(Data entries)
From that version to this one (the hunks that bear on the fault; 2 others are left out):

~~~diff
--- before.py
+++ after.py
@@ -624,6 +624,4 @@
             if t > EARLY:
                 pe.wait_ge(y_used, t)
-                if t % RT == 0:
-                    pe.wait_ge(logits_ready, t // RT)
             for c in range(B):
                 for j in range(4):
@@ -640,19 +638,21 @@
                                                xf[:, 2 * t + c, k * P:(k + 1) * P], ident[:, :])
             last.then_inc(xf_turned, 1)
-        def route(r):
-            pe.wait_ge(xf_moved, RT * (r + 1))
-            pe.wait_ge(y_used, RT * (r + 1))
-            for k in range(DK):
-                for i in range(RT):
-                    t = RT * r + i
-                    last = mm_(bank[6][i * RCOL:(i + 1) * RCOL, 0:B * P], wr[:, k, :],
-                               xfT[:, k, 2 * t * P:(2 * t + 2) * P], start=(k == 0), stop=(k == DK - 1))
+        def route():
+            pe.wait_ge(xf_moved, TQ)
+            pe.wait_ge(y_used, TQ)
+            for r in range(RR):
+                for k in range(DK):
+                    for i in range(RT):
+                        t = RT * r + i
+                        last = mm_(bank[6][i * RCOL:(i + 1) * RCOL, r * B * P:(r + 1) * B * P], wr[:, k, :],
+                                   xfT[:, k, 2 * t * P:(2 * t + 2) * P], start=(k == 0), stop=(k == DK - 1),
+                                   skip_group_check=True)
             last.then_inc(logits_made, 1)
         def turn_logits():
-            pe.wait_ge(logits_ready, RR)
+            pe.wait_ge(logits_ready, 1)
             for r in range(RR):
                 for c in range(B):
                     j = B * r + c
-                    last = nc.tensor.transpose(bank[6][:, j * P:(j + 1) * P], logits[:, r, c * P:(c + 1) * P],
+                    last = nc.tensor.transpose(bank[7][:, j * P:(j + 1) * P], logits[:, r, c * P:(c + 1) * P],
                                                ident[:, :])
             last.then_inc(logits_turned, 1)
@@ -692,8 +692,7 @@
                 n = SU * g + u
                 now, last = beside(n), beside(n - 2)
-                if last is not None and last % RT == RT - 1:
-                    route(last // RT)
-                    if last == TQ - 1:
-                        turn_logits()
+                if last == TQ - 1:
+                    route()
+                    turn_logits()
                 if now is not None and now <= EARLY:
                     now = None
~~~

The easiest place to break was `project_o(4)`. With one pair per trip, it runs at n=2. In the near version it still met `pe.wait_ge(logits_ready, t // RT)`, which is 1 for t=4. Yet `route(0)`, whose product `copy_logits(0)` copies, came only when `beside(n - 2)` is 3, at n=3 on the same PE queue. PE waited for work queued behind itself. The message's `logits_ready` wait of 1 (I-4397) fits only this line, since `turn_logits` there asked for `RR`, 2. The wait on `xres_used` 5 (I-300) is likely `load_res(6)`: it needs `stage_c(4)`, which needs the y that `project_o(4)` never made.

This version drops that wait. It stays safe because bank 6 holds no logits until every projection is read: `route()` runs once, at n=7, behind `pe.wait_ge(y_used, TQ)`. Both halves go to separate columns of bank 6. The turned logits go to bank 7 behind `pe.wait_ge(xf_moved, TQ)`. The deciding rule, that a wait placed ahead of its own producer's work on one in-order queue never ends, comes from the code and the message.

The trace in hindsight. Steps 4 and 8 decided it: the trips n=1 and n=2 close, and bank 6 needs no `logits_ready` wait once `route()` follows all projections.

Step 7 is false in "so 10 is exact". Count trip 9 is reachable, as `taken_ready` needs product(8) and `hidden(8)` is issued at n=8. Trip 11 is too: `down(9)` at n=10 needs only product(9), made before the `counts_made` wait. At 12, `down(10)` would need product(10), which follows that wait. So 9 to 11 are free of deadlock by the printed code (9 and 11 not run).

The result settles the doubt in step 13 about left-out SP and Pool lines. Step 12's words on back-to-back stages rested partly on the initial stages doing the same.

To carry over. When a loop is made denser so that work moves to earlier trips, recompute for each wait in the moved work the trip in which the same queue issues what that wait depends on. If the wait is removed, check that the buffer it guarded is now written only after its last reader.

* Task directions: Transcribe the entries exactly.

* Answer area:
From that version to this one (the hunks that bear on the fault; 2 others are left out):

~~~diff
--- before.py
+++ after.py
@@ -624,6 +624,4 @@
             if t > EARLY:
                 pe.wait_ge(y_used, t)
-                if t % RT == 0:
-                    pe.wait_ge(logits_ready, t // RT)
             for c in range(B):
                 for j in range(4):
@@ -640,19 +638,21 @@
                                                xf[:, 2 * t + c, k * P:(k + 1) * P], ident[:, :])
             last.then_inc(xf_turned, 1)
-        def route(r):
-            pe.wait_ge(xf_moved, RT * (r + 1))
-            pe.wait_ge(y_used, RT * (r + 1))
-            for k in range(DK):
-                for i in range(RT):
-                    t = RT * r + i
-                    last = mm_(bank[6][i * RCOL:(i + 1) * RCOL, 0:B * P], wr[:, k, :],
-                               xfT[:, k, 2 * t * P:(2 * t + 2) * P], start=(k == 0), stop=(k == DK - 1))
+        def route():
+            pe.wait_ge(xf_moved, TQ)
+            pe.wait_ge(y_used, TQ)
+            for r in range(RR):
+                for k in range(DK):
+                    for i in range(RT):
+                        t = RT * r + i
+                        last = mm_(bank[6][i * RCOL:(i + 1) * RCOL, r * B * P:(r + 1) * B * P], wr[:, k, :],
+                                   xfT[:, k, 2 * t * P:(2 * t + 2) * P], start=(k == 0), stop=(k == DK - 1),
+                                   skip_group_check=True)
             last.then_inc(logits_made, 1)
         def turn_logits():
-            pe.wait_ge(logits_ready, RR)
+            pe.wait_ge(logits_ready, 1)
             for r in range(RR):
                 for c in range(B):
                     j = B * r + c
-                    last = nc.tensor.transpose(bank[6][:, j * P:(j + 1) * P], logits[:, r, c * P:(c + 1) * P],
+                    last = nc.tensor.transpose(bank[7][:, j * P:(j + 1) * P], logits[:, r, c * P:(c + 1) * P],
                                                ident[:, :])
             last.then_inc(logits_turned, 1)
@@ -692,8 +692,7 @@
                 n = SU * g + u
                 now, last = beside(n), beside(n - 2)
-                if last is not None and last % RT == RT - 1:
-                    route(last // RT)
-                    if last == TQ - 1:
-                        turn_logits()
+                if last == TQ - 1:
+                    route()
+                    turn_logits()
                 if now is not None and now <= EARLY:
                     now = None
~~~

The easiest place to break was `project_o(4)`. With one pair per trip, it runs at n=2. In the near version it still met `pe.wait_ge(logits_ready, t // RT)`, which is 1 for t=4. Yet `route(0)`, whose product `copy_logits(0)` copies, came only when `beside(n - 2)` is 3, at n=3 on the same PE queue. PE waited for work queued behind itself. The message's `logits_ready` wait of 1 (I-4397) fits only this line, since `turn_logits` there asked for `RR`, 2. The wait on `xres_used` 5 (I-300) is likely `load_res(6)`: it needs `stage_c(4)`, which needs the y that `project_o(4)` never made.

This version drops that wait. It stays safe because bank 6 holds no logits until every projection is read: `route()` runs once, at n=7, behind `pe.wait_ge(y_used, TQ)`. Both halves go to separate columns of bank 6. The turned logits go to bank 7 behind `pe.wait_ge(xf_moved, TQ)`. The deciding rule, that a wait placed ahead of its own producer's work on one in-order queue never ends, comes from the code and the message.

The trace in hindsight. Steps 4 and 8 decided it: the trips n=1 and n=2 close, and bank 6 needs no `logits_ready` wait once `route()` follows all projections.

Step 7 is false in "so 10 is exact". Count trip 9 is reachable, as `taken_ready` needs product(8) and `hidden(8)` is issued at n=8. Trip 11 is too: `down(9)` at n=10 needs only product(9), made before the `counts_made` wait. At 12, `down(10)` would need product(10), which follows that wait. So 9 to 11 are free of deadlock by the printed code (9 and 11 not run).

The result settles the doubt in step 13 about left-out SP and Pool lines. Step 12's words on back-to-back stages rested partly on the initial stages doing the same.

To carry over. When a loop is made denser so that work moves to earlier trips, recompute for each wait in the moved work the trip in which the same queue issues what that wait depends on. If the wait is removed, check that the buffer it guarded is now written only after its last reader.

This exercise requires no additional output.